Required action: Copy out all lines from the material that contain the string "patches".

▬▬▬▬▬▬▬▬▬▬

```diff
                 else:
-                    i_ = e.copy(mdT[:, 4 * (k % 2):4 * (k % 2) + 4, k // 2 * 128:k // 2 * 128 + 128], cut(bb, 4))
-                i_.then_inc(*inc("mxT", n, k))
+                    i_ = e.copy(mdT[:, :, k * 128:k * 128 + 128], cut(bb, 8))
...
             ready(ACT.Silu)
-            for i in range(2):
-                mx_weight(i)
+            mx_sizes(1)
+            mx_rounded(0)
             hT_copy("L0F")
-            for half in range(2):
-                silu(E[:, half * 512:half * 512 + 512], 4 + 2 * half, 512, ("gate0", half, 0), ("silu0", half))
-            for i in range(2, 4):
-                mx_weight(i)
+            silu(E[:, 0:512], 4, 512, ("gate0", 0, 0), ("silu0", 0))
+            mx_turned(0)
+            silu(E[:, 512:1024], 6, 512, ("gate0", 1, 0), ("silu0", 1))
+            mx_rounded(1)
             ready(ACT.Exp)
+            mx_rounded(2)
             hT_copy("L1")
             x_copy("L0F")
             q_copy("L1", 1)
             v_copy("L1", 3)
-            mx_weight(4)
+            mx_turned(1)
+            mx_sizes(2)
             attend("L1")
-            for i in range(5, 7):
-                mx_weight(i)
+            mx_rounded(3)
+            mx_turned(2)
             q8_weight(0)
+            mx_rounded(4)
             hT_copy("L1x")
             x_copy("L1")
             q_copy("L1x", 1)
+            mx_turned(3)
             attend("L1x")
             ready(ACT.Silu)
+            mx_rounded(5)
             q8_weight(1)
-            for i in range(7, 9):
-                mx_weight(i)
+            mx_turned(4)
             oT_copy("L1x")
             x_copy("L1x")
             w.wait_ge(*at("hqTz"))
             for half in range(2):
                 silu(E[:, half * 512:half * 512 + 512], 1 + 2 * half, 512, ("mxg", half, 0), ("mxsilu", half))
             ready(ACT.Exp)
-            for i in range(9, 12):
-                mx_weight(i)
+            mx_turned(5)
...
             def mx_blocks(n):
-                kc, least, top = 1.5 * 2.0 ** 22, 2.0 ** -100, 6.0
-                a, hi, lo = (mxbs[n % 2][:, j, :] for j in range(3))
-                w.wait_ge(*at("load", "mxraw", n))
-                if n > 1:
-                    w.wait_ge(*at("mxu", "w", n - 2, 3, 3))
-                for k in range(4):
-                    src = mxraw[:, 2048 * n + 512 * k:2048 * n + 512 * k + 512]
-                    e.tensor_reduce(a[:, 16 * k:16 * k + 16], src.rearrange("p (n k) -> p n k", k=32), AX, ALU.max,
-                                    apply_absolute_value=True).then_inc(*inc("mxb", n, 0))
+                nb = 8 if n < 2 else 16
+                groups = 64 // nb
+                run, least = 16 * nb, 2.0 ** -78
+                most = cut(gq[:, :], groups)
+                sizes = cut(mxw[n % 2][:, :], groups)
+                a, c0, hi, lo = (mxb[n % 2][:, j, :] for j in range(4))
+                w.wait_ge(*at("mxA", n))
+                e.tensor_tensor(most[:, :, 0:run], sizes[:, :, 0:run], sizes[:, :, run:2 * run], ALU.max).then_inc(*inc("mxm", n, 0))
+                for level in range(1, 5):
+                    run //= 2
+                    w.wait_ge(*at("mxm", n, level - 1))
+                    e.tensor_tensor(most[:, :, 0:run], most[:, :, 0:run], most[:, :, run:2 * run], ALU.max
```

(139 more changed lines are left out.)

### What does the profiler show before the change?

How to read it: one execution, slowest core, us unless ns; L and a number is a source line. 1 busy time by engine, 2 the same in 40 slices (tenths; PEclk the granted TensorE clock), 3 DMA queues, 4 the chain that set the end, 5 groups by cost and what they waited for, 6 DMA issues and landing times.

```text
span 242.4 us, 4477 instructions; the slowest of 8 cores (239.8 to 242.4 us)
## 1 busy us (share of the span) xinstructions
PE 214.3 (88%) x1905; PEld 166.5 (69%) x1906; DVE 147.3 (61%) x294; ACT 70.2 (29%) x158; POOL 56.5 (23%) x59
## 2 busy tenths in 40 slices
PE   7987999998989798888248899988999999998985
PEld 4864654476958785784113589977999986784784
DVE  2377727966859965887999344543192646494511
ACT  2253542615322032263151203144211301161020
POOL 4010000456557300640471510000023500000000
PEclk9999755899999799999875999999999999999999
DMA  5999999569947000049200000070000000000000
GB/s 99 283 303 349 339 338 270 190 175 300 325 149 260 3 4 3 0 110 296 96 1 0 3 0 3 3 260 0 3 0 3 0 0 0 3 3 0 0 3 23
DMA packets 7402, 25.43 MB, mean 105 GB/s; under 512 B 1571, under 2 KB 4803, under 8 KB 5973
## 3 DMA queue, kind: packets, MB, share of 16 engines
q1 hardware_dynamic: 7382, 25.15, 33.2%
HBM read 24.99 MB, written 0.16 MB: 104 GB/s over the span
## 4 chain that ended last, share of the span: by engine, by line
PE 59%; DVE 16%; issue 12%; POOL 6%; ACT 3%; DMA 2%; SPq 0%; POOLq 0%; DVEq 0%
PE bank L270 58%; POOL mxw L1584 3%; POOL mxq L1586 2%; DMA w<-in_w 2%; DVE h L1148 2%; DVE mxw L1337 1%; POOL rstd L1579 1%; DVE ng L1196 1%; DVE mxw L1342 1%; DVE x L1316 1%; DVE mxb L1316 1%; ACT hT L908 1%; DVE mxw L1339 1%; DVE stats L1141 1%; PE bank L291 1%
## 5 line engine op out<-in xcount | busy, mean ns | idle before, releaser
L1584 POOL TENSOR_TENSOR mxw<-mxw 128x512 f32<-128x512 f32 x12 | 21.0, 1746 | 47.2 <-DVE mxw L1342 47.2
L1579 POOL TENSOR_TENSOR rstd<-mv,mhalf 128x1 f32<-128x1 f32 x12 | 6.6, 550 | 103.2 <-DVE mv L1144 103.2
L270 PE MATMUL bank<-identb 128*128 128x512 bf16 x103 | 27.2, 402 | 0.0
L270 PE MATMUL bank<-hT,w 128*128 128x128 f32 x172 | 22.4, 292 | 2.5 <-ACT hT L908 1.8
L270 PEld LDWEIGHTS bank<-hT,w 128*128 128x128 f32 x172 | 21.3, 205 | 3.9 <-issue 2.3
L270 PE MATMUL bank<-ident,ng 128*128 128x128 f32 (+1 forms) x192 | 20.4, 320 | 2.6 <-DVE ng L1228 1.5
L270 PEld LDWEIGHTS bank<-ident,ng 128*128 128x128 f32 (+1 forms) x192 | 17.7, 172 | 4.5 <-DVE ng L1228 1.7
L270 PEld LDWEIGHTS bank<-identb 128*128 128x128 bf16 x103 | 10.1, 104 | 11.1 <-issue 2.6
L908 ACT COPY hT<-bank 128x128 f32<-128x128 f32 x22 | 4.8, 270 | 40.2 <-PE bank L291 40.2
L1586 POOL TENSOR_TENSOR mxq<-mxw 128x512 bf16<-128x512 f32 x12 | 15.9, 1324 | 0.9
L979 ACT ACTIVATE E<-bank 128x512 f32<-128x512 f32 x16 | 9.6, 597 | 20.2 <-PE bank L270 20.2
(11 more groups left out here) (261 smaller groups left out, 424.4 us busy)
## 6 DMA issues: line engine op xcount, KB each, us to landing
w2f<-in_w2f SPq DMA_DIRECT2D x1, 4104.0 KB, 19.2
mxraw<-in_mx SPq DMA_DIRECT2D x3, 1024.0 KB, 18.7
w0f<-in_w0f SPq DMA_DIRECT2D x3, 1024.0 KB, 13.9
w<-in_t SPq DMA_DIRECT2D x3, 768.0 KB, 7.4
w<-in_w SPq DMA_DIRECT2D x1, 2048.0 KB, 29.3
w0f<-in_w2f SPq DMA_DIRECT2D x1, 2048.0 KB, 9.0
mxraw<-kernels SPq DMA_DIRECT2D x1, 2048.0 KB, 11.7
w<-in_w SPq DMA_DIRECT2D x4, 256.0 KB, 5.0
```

▬▬▬▬▬▬▬▬▬▬

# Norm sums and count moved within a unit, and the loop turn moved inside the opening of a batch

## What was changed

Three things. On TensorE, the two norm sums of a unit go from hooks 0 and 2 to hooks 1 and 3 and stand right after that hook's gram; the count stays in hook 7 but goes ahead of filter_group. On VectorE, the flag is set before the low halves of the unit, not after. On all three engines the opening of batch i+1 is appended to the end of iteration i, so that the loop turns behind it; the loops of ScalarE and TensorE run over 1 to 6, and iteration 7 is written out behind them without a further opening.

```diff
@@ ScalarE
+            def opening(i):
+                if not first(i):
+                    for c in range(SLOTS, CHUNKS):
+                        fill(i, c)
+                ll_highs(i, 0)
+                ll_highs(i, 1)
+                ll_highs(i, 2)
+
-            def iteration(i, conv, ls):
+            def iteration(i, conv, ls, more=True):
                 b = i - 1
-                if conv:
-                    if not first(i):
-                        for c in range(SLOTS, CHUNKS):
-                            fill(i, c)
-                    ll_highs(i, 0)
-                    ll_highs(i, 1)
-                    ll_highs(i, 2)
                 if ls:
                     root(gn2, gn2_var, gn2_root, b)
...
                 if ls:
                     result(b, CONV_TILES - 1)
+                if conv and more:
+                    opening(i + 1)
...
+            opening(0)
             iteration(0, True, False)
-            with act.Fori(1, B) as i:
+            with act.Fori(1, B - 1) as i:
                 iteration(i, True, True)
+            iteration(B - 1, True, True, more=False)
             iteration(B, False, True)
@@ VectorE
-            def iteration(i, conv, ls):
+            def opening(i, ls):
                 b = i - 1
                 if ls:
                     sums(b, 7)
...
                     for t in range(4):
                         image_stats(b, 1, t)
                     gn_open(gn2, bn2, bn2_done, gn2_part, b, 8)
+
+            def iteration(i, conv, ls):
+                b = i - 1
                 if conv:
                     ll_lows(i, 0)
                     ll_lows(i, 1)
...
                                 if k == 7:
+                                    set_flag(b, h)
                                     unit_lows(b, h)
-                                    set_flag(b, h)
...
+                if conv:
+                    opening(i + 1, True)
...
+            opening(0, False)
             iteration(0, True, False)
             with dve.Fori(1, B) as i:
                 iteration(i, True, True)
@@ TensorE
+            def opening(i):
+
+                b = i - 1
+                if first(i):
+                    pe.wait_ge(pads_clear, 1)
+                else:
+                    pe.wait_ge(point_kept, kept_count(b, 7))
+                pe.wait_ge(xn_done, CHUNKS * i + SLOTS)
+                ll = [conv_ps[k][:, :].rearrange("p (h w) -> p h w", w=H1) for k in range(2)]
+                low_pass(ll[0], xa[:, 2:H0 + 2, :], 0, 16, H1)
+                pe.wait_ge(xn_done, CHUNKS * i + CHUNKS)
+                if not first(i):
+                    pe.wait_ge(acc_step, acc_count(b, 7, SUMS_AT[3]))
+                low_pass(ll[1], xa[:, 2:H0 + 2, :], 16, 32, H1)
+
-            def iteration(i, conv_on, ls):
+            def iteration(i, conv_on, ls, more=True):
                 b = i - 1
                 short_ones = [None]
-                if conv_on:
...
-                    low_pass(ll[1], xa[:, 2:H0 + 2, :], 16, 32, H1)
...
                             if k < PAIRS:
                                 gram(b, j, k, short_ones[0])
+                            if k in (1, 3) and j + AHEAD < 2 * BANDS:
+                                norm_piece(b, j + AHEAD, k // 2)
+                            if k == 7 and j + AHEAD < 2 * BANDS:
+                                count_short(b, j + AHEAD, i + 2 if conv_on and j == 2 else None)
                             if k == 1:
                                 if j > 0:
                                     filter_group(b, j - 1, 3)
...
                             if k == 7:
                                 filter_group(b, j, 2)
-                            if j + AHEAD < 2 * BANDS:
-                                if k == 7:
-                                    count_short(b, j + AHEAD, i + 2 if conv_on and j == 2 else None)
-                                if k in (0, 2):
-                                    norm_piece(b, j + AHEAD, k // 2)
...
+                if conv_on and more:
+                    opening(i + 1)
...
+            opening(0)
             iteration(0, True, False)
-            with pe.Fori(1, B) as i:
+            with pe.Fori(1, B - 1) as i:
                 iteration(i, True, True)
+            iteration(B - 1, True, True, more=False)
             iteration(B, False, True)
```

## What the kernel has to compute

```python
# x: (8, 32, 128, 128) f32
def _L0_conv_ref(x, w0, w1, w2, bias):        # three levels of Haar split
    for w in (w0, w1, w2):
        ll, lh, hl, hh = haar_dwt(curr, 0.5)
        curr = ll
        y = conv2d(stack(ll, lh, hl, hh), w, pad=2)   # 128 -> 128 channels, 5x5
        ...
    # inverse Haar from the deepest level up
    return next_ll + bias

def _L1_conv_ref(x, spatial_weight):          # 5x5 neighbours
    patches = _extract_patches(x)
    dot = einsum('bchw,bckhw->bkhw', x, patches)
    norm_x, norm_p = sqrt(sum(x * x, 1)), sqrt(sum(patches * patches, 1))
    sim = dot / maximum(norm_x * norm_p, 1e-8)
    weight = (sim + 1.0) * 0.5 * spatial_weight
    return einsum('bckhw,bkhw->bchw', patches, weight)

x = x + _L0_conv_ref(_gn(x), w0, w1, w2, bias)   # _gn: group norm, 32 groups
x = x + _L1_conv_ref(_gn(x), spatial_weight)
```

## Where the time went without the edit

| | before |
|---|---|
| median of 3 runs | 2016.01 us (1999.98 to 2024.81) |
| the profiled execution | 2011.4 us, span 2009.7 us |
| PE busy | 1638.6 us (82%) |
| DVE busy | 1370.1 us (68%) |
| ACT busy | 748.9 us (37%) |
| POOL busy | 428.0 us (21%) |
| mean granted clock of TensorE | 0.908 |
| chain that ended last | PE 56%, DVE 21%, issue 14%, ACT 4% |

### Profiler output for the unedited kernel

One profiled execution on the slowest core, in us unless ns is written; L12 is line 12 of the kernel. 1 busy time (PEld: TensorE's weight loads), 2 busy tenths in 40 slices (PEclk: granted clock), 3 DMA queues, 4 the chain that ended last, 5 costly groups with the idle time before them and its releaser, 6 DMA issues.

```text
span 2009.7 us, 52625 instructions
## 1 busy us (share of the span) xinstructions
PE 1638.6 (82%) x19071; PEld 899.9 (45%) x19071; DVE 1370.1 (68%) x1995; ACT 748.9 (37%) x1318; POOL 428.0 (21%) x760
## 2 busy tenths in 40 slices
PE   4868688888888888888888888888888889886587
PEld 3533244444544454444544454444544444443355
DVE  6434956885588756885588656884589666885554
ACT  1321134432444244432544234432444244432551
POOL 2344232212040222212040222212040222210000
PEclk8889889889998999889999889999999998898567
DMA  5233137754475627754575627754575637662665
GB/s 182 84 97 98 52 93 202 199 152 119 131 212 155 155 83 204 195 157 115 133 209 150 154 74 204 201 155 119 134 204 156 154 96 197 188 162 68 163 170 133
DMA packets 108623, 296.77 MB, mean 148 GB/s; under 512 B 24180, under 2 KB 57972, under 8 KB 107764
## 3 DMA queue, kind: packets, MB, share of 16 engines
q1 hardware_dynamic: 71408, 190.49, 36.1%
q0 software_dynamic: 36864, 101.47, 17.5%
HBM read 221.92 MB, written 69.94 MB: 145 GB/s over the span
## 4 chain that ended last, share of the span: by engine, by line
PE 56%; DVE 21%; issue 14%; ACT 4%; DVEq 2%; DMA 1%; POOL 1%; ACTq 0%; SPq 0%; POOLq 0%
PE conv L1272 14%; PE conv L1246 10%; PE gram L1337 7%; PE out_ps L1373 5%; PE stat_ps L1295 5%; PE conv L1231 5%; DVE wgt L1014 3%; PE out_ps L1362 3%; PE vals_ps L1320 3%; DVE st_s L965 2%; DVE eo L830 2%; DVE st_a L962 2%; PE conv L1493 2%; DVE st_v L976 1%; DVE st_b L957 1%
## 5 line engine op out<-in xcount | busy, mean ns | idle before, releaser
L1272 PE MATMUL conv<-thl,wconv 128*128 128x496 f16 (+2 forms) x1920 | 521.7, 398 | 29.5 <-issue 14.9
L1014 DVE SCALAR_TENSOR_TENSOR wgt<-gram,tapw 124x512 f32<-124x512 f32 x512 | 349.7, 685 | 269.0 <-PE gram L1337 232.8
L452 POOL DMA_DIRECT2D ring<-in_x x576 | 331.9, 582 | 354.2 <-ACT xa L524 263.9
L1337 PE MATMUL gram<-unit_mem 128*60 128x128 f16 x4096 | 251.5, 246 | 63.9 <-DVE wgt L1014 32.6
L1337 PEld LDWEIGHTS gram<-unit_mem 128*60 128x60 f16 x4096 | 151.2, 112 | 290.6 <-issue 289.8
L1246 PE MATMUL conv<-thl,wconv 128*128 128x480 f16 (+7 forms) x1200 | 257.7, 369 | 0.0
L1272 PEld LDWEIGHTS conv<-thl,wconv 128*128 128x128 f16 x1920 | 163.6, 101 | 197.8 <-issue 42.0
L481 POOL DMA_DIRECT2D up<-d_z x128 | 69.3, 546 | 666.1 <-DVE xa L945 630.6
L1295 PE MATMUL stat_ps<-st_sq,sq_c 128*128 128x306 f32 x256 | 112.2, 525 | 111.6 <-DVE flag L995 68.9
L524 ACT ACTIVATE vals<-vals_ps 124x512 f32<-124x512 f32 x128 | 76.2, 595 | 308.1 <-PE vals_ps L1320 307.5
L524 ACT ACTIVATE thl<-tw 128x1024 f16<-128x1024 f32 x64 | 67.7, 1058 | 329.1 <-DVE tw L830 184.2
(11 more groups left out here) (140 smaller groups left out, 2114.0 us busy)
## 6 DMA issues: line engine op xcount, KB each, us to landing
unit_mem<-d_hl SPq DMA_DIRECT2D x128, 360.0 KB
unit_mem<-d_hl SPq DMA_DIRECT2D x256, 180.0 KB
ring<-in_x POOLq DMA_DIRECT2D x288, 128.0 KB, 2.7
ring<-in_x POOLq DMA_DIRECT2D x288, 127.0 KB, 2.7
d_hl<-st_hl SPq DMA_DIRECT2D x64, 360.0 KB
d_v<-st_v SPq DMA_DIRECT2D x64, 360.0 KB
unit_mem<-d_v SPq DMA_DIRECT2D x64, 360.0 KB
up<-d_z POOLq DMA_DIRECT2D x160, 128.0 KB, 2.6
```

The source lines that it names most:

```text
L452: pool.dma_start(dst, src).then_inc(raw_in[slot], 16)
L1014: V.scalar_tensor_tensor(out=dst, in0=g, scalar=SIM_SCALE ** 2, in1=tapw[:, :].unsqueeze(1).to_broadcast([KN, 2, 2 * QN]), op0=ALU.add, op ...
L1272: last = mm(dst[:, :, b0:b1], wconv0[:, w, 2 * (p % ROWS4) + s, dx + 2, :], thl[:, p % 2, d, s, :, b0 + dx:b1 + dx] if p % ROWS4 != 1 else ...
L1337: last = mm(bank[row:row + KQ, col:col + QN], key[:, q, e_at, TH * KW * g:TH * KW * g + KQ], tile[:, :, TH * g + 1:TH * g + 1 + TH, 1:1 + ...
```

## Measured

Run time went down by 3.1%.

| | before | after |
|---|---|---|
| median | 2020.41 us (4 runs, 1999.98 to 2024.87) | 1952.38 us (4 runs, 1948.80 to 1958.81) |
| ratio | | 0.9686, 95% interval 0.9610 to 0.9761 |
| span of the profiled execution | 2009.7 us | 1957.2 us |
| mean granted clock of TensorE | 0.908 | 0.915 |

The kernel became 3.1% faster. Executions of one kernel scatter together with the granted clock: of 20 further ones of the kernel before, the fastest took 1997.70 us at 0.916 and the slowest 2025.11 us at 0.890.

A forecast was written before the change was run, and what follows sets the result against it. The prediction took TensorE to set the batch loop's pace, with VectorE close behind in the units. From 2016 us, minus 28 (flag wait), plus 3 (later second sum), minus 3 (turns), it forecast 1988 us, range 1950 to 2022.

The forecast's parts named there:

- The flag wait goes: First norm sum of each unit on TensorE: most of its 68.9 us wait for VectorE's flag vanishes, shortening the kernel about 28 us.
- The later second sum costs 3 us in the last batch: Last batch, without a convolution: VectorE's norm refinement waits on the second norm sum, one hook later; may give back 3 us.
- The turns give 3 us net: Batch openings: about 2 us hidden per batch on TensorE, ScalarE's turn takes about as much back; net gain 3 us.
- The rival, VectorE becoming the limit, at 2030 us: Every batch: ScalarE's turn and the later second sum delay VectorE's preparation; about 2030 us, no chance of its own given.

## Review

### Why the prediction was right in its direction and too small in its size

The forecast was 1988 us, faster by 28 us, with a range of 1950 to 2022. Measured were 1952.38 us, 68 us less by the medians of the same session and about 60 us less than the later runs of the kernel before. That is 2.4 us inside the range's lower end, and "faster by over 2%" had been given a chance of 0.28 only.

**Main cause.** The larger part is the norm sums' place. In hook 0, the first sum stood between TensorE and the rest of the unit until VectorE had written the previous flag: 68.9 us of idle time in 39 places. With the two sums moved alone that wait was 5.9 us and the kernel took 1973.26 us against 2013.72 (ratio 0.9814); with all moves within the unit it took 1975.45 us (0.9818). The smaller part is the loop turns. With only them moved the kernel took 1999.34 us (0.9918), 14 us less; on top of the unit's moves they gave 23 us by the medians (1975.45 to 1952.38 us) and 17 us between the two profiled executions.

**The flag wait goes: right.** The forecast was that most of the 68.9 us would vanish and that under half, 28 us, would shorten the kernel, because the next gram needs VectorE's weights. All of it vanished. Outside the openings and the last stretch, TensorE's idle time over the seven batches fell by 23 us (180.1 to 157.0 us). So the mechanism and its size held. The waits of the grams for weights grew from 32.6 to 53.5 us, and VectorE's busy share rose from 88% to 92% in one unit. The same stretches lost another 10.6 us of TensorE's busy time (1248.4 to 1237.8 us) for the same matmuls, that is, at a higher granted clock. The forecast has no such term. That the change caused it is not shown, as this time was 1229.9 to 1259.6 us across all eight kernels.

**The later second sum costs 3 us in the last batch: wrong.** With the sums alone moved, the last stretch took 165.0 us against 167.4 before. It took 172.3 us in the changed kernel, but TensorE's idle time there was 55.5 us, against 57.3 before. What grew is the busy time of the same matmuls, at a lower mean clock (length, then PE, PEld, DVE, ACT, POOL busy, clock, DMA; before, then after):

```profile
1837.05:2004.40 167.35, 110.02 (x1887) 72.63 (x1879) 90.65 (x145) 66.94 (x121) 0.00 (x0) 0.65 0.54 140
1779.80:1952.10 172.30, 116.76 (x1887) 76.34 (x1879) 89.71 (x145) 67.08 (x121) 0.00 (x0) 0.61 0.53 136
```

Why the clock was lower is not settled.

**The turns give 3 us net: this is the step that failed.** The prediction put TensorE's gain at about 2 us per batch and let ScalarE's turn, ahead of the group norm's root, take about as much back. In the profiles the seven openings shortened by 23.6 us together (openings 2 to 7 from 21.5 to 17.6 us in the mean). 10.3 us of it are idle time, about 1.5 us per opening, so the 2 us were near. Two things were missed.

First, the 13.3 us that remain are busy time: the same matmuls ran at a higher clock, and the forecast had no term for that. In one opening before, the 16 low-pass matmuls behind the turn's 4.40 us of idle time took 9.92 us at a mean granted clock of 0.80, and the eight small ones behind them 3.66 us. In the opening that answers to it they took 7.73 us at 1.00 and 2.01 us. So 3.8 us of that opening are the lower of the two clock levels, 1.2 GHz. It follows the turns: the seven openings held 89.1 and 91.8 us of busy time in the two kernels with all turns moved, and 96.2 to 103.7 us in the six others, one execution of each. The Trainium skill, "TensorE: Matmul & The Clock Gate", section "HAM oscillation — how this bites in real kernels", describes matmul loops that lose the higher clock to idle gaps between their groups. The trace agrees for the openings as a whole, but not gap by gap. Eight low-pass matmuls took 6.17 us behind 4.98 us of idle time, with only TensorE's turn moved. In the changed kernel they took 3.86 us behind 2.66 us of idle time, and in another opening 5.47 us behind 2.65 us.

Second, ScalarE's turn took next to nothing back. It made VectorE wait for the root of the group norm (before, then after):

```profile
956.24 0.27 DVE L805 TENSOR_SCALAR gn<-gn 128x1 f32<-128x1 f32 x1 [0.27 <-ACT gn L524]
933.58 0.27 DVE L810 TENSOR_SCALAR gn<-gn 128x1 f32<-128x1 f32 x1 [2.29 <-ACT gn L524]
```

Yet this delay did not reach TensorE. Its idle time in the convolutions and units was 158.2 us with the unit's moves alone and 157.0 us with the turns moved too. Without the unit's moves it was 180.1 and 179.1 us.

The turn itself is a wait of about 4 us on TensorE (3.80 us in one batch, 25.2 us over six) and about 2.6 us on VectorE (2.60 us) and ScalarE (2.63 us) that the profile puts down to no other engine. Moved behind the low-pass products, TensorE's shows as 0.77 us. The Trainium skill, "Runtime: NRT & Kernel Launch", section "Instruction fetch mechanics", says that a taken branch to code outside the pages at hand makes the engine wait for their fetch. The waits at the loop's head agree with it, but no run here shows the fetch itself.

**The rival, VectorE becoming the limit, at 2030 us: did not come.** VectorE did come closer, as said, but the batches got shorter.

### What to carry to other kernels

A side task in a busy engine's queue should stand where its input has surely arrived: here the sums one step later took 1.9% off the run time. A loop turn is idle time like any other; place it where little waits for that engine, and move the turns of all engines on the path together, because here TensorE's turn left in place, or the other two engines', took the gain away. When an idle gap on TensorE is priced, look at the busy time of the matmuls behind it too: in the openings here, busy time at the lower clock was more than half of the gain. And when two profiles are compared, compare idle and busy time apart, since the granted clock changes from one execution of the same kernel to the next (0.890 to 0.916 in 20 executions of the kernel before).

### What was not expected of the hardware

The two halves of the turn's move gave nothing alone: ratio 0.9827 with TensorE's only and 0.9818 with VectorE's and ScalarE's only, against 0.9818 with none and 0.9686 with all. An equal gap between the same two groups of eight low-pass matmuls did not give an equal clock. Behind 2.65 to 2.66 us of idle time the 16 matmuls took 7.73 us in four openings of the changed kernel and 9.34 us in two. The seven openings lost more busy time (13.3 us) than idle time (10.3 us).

▬▬▬▬▬▬▬▬▬▬

Answer box:
    patches = _extract_patches(x)
    dot = einsum('bchw,bckhw->bkhw', x, patches)
    norm_x, norm_p = sqrt(sum(x * x, 1)), sqrt(sum(patches * patches, 1))
    return einsum('bckhw,bkhw->bchw', patches, weight)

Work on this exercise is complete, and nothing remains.